Sonuç olarak stratejik hedeflerimiz;

  • Ekonominin geliştirilmesi ve iş imkânlarının arttırılması,
  • İnsan kaynaklarının örgütlenme düzeyinin ve yerel kalkınma kapasitesinin geliştirilmesi
  • Kırsal alan fiziki altyapı hizmetlerinin geliştirilmesi ve yaşam kalitesinin arttırılması
  • Ve son olarak sürdürülebilir bir kalkınma için kırsal alanın korunması ve geliştirilmesi.

1988 yılında Avrupa Komisyonu tarafından ‘Kırsal Toplumun Geleceği’ adlı tebliğde kırsal alanların sadece fiziksel mekâna dayalı olarak ele alınmaması gerektiğini, bu alanların ekonomik ve sosyal hayatın çok farklı aktivitelerine sahne olan karmaşık bir yapı teşkil ettiği belirtilmiş, kırsal alanların sadece içinde barındırdığı nüfusa iş ve hayat veren alanlar olmadığı, bunun yanında toplumun tüm kesimlerine hitap eden, ekolojik dengenin kurulduğu çok fonksiyonlu alanlar olduğu vurgulanmıştır.

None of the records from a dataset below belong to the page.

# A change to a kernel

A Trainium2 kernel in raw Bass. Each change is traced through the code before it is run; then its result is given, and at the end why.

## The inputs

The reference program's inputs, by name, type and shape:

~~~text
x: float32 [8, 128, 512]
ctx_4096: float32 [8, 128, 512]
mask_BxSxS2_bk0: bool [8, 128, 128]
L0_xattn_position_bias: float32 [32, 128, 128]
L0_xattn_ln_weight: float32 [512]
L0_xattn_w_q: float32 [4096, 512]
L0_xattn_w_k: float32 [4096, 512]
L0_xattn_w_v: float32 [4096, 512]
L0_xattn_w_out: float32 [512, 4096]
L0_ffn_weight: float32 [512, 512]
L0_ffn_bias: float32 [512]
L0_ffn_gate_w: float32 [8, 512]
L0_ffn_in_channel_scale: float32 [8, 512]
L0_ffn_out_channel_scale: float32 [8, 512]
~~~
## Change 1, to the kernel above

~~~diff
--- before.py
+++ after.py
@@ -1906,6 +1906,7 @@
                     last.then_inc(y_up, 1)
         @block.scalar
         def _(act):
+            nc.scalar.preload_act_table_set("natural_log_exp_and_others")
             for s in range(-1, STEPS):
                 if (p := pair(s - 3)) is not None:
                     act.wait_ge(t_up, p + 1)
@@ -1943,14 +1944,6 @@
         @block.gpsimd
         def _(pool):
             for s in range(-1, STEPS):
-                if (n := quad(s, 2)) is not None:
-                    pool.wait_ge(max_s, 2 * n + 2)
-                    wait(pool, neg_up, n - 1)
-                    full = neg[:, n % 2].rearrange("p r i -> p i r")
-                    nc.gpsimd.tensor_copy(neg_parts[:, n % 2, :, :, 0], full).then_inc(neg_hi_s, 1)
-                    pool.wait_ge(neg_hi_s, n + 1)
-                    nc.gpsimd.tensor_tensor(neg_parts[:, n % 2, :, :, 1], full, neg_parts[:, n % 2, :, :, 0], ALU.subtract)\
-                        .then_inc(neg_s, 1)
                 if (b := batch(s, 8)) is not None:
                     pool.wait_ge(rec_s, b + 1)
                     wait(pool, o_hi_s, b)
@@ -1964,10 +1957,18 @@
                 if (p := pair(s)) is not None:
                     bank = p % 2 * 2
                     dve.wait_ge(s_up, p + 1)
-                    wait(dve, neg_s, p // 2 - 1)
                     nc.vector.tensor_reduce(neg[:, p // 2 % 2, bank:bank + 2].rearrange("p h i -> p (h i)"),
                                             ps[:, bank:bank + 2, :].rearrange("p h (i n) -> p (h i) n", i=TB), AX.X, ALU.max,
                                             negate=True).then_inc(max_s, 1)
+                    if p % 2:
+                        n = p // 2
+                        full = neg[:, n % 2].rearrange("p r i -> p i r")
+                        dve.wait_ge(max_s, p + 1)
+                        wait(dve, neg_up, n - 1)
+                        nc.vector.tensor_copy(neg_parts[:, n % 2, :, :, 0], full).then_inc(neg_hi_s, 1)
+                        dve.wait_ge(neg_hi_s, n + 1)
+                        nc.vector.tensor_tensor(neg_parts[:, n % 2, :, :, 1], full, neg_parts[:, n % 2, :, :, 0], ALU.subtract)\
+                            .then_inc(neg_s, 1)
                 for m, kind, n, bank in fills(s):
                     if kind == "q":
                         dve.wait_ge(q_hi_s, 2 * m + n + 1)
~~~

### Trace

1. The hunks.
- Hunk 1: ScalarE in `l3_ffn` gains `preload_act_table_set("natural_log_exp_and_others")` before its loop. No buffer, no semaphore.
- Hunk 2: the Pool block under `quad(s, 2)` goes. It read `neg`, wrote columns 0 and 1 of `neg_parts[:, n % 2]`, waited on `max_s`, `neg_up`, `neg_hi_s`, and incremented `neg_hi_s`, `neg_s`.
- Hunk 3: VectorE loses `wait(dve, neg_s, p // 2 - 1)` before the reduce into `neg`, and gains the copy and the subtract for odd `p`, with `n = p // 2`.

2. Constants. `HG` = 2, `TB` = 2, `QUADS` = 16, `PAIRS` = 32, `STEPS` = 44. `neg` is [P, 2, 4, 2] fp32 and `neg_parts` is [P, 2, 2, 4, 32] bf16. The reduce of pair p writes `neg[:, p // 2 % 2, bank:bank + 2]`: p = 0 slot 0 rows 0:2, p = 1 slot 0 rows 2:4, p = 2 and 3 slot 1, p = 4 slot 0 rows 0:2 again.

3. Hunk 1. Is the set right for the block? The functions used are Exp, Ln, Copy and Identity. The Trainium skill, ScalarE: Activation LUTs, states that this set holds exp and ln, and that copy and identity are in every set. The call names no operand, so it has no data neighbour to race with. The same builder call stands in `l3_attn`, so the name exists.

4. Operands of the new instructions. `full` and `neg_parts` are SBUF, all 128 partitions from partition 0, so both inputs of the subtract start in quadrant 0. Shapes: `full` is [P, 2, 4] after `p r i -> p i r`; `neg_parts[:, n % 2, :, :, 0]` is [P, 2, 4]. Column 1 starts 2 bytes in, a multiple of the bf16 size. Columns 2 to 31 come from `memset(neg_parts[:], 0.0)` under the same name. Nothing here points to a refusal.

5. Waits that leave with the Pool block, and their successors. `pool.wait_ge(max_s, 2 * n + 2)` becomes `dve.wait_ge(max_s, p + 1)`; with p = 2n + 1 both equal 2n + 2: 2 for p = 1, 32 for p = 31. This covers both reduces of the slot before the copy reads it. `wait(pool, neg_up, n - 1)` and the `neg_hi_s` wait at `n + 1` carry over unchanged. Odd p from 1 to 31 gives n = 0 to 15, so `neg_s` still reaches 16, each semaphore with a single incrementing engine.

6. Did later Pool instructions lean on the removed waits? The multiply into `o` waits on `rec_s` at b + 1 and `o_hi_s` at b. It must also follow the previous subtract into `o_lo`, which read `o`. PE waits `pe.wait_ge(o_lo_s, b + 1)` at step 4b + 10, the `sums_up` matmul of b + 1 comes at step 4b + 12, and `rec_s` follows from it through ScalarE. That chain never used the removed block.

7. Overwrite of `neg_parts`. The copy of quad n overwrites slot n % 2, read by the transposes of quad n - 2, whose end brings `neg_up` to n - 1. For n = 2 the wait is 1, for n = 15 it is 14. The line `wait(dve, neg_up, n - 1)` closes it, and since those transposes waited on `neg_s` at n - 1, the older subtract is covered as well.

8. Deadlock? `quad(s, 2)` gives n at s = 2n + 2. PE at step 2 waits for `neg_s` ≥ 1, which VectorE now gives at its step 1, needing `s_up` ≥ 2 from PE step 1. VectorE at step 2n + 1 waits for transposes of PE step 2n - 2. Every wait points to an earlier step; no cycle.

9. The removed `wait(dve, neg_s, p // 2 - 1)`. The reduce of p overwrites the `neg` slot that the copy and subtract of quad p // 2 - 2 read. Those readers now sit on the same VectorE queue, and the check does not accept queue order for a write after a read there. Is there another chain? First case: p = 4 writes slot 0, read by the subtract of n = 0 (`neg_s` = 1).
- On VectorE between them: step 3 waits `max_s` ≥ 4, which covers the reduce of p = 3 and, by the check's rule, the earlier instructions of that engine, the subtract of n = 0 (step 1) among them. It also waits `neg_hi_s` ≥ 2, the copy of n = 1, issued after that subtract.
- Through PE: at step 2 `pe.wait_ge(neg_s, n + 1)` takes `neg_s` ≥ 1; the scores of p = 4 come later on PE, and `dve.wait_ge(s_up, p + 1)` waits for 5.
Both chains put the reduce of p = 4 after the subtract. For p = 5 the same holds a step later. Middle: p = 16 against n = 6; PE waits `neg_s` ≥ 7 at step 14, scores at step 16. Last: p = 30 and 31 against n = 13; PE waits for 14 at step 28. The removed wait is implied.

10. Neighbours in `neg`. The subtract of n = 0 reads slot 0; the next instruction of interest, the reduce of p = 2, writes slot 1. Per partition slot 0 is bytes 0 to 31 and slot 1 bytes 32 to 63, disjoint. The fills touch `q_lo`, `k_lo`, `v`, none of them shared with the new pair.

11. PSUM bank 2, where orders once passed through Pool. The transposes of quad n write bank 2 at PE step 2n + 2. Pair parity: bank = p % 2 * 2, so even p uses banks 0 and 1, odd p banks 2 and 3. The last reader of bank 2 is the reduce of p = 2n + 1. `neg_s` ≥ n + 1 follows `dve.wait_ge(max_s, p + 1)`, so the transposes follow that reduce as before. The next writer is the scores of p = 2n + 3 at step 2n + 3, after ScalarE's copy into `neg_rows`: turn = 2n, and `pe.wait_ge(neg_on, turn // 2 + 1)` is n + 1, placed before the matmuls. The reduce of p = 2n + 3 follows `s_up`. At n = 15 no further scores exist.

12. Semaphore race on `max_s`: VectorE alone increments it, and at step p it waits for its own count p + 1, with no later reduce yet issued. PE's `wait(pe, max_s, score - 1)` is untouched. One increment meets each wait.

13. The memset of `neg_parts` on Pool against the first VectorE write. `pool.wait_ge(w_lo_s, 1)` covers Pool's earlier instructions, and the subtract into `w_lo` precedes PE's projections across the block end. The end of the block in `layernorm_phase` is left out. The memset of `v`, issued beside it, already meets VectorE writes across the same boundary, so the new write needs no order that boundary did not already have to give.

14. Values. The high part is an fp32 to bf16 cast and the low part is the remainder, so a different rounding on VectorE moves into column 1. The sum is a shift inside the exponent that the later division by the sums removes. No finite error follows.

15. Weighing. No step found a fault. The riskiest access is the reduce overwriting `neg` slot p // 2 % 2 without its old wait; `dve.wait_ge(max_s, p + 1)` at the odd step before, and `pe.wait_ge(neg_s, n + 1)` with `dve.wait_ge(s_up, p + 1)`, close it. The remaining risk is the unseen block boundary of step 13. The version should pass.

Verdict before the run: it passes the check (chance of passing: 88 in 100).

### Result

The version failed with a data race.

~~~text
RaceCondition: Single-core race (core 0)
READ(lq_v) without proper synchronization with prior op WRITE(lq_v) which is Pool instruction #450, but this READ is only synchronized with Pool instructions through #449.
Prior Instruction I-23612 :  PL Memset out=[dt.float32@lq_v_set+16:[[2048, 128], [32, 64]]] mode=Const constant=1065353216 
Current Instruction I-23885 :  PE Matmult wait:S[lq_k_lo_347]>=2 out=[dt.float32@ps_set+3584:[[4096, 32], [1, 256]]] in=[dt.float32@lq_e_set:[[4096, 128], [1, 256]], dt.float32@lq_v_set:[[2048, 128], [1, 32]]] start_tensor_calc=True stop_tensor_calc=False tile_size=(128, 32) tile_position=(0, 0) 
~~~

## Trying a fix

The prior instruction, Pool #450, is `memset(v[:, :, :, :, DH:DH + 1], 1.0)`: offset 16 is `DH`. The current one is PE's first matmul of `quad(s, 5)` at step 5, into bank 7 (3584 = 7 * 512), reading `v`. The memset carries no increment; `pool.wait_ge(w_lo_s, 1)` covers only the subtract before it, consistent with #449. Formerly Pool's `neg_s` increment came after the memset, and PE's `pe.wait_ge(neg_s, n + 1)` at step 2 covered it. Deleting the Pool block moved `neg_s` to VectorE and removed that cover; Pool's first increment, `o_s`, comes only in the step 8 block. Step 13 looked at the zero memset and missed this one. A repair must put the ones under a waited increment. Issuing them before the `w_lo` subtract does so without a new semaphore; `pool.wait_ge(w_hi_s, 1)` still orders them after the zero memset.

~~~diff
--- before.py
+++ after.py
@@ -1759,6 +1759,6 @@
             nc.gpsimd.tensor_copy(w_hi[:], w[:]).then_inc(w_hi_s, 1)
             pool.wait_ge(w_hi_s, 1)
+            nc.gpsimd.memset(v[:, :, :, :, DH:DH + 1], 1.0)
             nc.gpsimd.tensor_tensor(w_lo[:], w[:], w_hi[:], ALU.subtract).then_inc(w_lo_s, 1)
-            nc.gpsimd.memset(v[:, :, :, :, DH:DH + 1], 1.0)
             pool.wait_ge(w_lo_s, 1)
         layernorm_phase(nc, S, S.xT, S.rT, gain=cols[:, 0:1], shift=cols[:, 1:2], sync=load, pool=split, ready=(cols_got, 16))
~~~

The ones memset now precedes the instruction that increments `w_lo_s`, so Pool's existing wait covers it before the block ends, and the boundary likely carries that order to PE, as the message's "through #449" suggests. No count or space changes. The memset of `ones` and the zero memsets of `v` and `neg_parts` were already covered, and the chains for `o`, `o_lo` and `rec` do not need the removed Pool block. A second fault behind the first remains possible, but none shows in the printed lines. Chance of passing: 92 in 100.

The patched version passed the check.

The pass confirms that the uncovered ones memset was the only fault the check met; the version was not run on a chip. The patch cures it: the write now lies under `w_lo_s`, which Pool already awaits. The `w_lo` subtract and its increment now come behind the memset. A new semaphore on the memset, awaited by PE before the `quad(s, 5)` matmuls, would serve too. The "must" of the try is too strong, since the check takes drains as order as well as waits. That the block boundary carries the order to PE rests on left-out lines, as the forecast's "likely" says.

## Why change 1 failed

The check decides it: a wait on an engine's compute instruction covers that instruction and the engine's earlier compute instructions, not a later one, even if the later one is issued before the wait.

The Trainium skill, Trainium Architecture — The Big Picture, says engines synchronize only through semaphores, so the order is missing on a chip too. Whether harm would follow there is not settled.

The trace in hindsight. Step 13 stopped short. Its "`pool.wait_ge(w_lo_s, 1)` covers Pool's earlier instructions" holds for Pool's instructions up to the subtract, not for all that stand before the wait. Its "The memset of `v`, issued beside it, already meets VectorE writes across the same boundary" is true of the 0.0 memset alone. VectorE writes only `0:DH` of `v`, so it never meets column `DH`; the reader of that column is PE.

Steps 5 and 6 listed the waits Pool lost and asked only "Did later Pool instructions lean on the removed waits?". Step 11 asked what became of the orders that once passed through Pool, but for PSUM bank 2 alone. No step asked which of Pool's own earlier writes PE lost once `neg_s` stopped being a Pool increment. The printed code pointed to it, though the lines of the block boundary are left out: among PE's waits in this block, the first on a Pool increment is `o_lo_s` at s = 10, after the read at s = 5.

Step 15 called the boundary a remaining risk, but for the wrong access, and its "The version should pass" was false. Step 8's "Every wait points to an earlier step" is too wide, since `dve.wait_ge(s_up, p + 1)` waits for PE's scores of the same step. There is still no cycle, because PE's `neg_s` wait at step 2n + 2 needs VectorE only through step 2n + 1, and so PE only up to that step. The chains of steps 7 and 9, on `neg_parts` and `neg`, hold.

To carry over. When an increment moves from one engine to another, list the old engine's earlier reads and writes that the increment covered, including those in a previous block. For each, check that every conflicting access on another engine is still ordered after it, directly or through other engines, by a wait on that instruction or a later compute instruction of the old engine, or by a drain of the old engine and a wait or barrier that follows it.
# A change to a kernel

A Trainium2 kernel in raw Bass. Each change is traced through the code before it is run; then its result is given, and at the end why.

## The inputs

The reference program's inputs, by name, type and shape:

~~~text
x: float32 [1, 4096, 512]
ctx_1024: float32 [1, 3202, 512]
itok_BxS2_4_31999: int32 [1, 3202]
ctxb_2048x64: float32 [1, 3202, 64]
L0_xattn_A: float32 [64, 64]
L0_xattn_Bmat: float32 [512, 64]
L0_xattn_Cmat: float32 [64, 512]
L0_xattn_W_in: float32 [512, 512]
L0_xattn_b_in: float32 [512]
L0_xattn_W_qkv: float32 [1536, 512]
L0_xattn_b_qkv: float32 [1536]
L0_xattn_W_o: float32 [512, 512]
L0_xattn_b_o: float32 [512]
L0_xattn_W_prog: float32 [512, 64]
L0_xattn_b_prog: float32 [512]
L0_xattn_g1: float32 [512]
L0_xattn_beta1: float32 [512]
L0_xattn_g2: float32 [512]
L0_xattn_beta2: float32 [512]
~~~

Nüfus, tarımsal üretim, mülkiyet ilişkileri, geleneksel yapı, temel hizmetlere erişebilirlik, sosyal güvenlik açısından kırsal alan iç içe geçmiş birçok sorunu barındırmaktadır. Bundan hareketle, öncelikle kırsal alanın genel durumunun ortaya koyulması ve buna göre strateji belirlenmesi gereği ortaya çıkmaktadır

Gün geçtikçe daha fazla üzerinde durulan ve kabul görülen ‘kırsal alan’ kavramı strateji planlarında komisyon raporlarında üzerinde durulan konu olmuş, ayrıca birçok kurum ve kuruluş hatta ülkeler bile kendi kırsal alan tanımlamalarını yapmışlardır. Ancak kırsal alanın herkes tarafından kabul edilebilir bir tanım yapılması oldukça zor ve yetersizdir. Çünkü bu kavramın tanımının yapılmasında çeşitli faktörler ve kriterler rol oynamaktadır.